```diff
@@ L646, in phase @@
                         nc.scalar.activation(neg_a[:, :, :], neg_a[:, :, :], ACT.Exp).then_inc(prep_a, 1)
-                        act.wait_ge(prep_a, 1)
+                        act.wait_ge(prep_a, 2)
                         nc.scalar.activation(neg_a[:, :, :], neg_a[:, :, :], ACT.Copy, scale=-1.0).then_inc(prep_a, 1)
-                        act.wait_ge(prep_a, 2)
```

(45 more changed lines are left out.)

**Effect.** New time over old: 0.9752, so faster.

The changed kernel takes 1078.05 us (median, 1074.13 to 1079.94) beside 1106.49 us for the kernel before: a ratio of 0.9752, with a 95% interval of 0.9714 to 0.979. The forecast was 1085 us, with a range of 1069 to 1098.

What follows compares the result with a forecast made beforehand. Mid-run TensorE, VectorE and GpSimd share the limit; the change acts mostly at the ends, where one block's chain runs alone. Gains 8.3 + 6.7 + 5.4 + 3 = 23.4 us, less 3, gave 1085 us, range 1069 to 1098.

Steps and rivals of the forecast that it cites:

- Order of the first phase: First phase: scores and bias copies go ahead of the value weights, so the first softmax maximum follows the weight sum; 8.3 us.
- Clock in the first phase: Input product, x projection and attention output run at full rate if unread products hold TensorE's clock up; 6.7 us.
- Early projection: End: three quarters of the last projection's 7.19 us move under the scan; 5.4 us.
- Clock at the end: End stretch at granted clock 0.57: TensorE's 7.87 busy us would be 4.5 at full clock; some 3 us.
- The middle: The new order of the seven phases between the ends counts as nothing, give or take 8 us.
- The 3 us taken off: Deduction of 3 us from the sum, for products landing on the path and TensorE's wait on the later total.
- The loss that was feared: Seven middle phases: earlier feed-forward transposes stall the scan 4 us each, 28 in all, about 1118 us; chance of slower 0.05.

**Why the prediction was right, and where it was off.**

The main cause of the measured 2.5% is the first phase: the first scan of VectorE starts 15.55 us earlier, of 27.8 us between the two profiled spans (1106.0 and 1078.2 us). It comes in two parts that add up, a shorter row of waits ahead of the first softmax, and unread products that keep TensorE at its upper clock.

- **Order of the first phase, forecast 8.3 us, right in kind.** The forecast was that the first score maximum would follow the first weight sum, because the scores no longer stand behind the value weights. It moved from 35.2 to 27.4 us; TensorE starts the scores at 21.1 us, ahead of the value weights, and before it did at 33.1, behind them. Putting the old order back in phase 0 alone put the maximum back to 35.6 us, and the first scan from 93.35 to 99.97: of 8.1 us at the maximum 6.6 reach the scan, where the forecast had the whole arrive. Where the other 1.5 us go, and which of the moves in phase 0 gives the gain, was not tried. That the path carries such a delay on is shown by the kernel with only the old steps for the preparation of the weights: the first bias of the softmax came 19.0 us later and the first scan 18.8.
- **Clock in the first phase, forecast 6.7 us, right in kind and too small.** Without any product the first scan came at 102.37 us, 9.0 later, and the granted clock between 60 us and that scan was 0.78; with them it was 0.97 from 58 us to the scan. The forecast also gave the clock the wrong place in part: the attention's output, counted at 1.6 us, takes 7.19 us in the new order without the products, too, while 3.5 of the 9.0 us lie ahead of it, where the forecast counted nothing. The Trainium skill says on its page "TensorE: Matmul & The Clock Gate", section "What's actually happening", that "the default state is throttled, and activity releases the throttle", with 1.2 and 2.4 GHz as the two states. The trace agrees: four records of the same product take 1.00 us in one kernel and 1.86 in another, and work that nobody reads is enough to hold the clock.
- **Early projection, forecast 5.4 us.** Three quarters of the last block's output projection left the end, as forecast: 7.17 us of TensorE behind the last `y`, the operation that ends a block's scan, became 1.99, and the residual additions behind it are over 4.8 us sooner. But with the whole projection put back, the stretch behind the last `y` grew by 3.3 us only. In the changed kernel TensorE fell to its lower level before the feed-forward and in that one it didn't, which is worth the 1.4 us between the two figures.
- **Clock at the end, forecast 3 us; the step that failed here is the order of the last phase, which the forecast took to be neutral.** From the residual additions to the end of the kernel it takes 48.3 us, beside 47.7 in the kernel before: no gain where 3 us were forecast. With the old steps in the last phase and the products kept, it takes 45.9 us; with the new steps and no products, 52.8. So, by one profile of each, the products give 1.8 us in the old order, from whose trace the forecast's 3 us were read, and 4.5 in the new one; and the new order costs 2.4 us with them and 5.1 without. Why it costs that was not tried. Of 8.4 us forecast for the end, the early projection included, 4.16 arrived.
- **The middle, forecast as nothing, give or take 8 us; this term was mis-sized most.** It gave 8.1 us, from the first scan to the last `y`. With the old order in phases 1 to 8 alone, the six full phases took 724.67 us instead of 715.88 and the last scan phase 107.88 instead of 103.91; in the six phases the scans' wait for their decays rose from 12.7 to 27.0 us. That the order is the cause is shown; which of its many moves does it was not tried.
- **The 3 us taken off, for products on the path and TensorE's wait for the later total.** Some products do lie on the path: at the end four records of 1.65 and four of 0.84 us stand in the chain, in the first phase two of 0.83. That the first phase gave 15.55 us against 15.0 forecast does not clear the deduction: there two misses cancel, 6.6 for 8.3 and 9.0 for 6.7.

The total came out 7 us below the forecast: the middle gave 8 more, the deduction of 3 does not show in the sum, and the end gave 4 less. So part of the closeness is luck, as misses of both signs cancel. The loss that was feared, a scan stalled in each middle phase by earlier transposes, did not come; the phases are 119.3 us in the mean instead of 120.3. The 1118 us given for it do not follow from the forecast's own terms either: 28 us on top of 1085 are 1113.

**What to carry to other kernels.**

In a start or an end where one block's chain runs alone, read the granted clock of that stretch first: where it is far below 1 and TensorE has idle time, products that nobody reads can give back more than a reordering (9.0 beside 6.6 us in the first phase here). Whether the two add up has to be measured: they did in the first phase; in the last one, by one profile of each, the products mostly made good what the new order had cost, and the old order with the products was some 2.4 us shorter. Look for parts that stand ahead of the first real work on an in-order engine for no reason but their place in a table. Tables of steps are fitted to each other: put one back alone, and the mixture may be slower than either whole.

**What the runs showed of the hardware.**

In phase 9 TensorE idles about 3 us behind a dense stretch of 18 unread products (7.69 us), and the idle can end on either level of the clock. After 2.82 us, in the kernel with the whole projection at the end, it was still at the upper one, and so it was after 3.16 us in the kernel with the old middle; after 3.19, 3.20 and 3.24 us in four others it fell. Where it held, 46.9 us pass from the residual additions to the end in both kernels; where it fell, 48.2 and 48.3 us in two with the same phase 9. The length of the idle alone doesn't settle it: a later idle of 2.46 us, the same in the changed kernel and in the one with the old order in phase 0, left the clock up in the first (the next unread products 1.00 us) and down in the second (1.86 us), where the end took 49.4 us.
━━━━━━━━━━━━━━━━
Problem:
Give an exact transcription of the data shown above.

Response to this task:
```diff
@@ L646, in phase @@
                         nc.scalar.activation(neg_a[:, :, :], neg_a[:, :, :], ACT.Exp).then_inc(prep_a, 1)
-                        act.wait_ge(prep_a, 1)
+                        act.wait_ge(prep_a, 2)
                         nc.scalar.activation(neg_a[:, :, :], neg_a[:, :, :], ACT.Copy, scale=-1.0).then_inc(prep_a, 1)
-                        act.wait_ge(prep_a, 2)
```

(45 more changed lines are left out.)

**Effect.** New time over old: 0.9752, so faster.

The changed kernel takes 1078.05 us (median, 1074.13 to 1079.94) beside 1106.49 us for the kernel before: a ratio of 0.9752, with a 95% interval of 0.9714 to 0.979. The forecast was 1085 us, with a range of 1069 to 1098.

What follows compares the result with a forecast made beforehand. Mid-run TensorE, VectorE and GpSimd share the limit; the change acts mostly at the ends, where one block's chain runs alone. Gains 8.3 + 6.7 + 5.4 + 3 = 23.4 us, less 3, gave 1085 us, range 1069 to 1098.

Steps and rivals of the forecast that it cites:

- Order of the first phase: First phase: scores and bias copies go ahead of the value weights, so the first softmax maximum follows the weight sum; 8.3 us.
- Clock in the first phase: Input product, x projection and attention output run at full rate if unread products hold TensorE's clock up; 6.7 us.
- Early projection: End: three quarters of the last projection's 7.19 us move under the scan; 5.4 us.
- Clock at the end: End stretch at granted clock 0.57: TensorE's 7.87 busy us would be 4.5 at full clock; some 3 us.
- The middle: The new order of the seven phases between the ends counts as nothing, give or take 8 us.
- The 3 us taken off: Deduction of 3 us from the sum, for products landing on the path and TensorE's wait on the later total.
- The loss that was feared: Seven middle phases: earlier feed-forward transposes stall the scan 4 us each, 28 in all, about 1118 us; chance of slower 0.05.

**Why the prediction was right, and where it was off.**

The main cause of the measured 2.5% is the first phase: the first scan of VectorE starts 15.55 us earlier, of 27.8 us between the two profiled spans (1106.0 and 1078.2 us). It comes in two parts that add up, a shorter row of waits ahead of the first softmax, and unread products that keep TensorE at its upper clock.

- **Order of the first phase, forecast 8.3 us, right in kind.** The forecast was that the first score maximum would follow the first weight sum, because the scores no longer stand behind the value weights. It moved from 35.2 to 27.4 us; TensorE starts the scores at 21.1 us, ahead of the value weights, and before it did at 33.1, behind them. Putting the old order back in phase 0 alone put the maximum back to 35.6 us, and the first scan from 93.35 to 99.97: of 8.1 us at the maximum 6.6 reach the scan, where the forecast had the whole arrive. Where the other 1.5 us go, and which of the moves in phase 0 gives the gain, was not tried. That the path carries such a delay on is shown by the kernel with only the old steps for the preparation of the weights: the first bias of the softmax came 19.0 us later and the first scan 18.8.
- **Clock in the first phase, forecast 6.7 us, right in kind and too small.** Without any product the first scan came at 102.37 us, 9.0 later, and the granted clock between 60 us and that scan was 0.78; with them it was 0.97 from 58 us to the scan. The forecast also gave the clock the wrong place in part: the attention's output, counted at 1.6 us, takes 7.19 us in the new order without the products, too, while 3.5 of the 9.0 us lie ahead of it, where the forecast counted nothing. The Trainium skill says on its page "TensorE: Matmul & The Clock Gate", section "What's actually happening", that "the default state is throttled, and activity releases the throttle", with 1.2 and 2.4 GHz as the two states. The trace agrees: four records of the same product take 1.00 us in one kernel and 1.86 in another, and work that nobody reads is enough to hold the clock.
- **Early projection, forecast 5.4 us.** Three quarters of the last block's output projection left the end, as forecast: 7.17 us of TensorE behind the last `y`, the operation that ends a block's scan, became 1.99, and the residual additions behind it are over 4.8 us sooner. But with the whole projection put back, the stretch behind the last `y` grew by 3.3 us only. In the changed kernel TensorE fell to its lower level before the feed-forward and in that one it didn't, which is worth the 1.4 us between the two figures.
- **Clock at the end, forecast 3 us; the step that failed here is the order of the last phase, which the forecast took to be neutral.** From the residual additions to the end of the kernel it takes 48.3 us, beside 47.7 in the kernel before: no gain where 3 us were forecast. With the old steps in the last phase and the products kept, it takes 45.9 us; with the new steps and no products, 52.8. So, by one profile of each, the products give 1.8 us in the old order, from whose trace the forecast's 3 us were read, and 4.5 in the new one; and the new order costs 2.4 us with them and 5.1 without. Why it costs that was not tried. Of 8.4 us forecast for the end, the early projection included, 4.16 arrived.
- **The middle, forecast as nothing, give or take 8 us; this term was mis-sized most.** It gave 8.1 us, from the first scan to the last `y`. With the old order in phases 1 to 8 alone, the six full phases took 724.67 us instead of 715.88 and the last scan phase 107.88 instead of 103.91; in the six phases the scans' wait for their decays rose from 12.7 to 27.0 us. That the order is the cause is shown; which of its many moves does it was not tried.
- **The 3 us taken off, for products on the path and TensorE's wait for the later total.** Some products do lie on the path: at the end four records of 1.65 and four of 0.84 us stand in the chain, in the first phase two of 0.83. That the first phase gave 15.55 us against 15.0 forecast does not clear the deduction: there two misses cancel, 6.6 for 8.3 and 9.0 for 6.7.

The total came out 7 us below the forecast: the middle gave 8 more, the deduction of 3 does not show in the sum, and the end gave 4 less. So part of the closeness is luck, as misses of both signs cancel. The loss that was feared, a scan stalled in each middle phase by earlier transposes, did not come; the phases are 119.3 us in the mean instead of 120.3. The 1118 us given for it do not follow from the forecast's own terms either: 28 us on top of 1085 are 1113.

**What to carry to other kernels.**

In a start or an end where one block's chain runs alone, read the granted clock of that stretch first: where it is far below 1 and TensorE has idle time, products that nobody reads can give back more than a reordering (9.0 beside 6.6 us in the first phase here). Whether the two add up has to be measured: they did in the first phase; in the last one, by one profile of each, the products mostly made good what the new order had cost, and the old order with the products was some 2.4 us shorter. Look for parts that stand ahead of the first real work on an in-order engine for no reason but their place in a table. Tables of steps are fitted to each other: put one back alone, and the mixture may be slower than either whole.

**What the runs showed of the hardware.**

In phase 9 TensorE idles about 3 us behind a dense stretch of 18 unread products (7.69 us), and the idle can end on either level of the clock. After 2.82 us, in the kernel with the whole projection at the end, it was still at the upper one, and so it was after 3.16 us in the kernel with the old middle; after 3.19, 3.20 and 3.24 us in four others it fell. Where it held, 46.9 us pass from the residual additions to the end in both kernels; where it fell, 48.2 and 48.3 us in two with the same phase 9. The length of the idle alone doesn't settle it: a later idle of 2.46 us, the same in the changed kernel and in the one with the old order in phase 0, left the clock up in the first (the next unread products 1.00 us) and down in the second (1.86 us), where the end took 49.4 us.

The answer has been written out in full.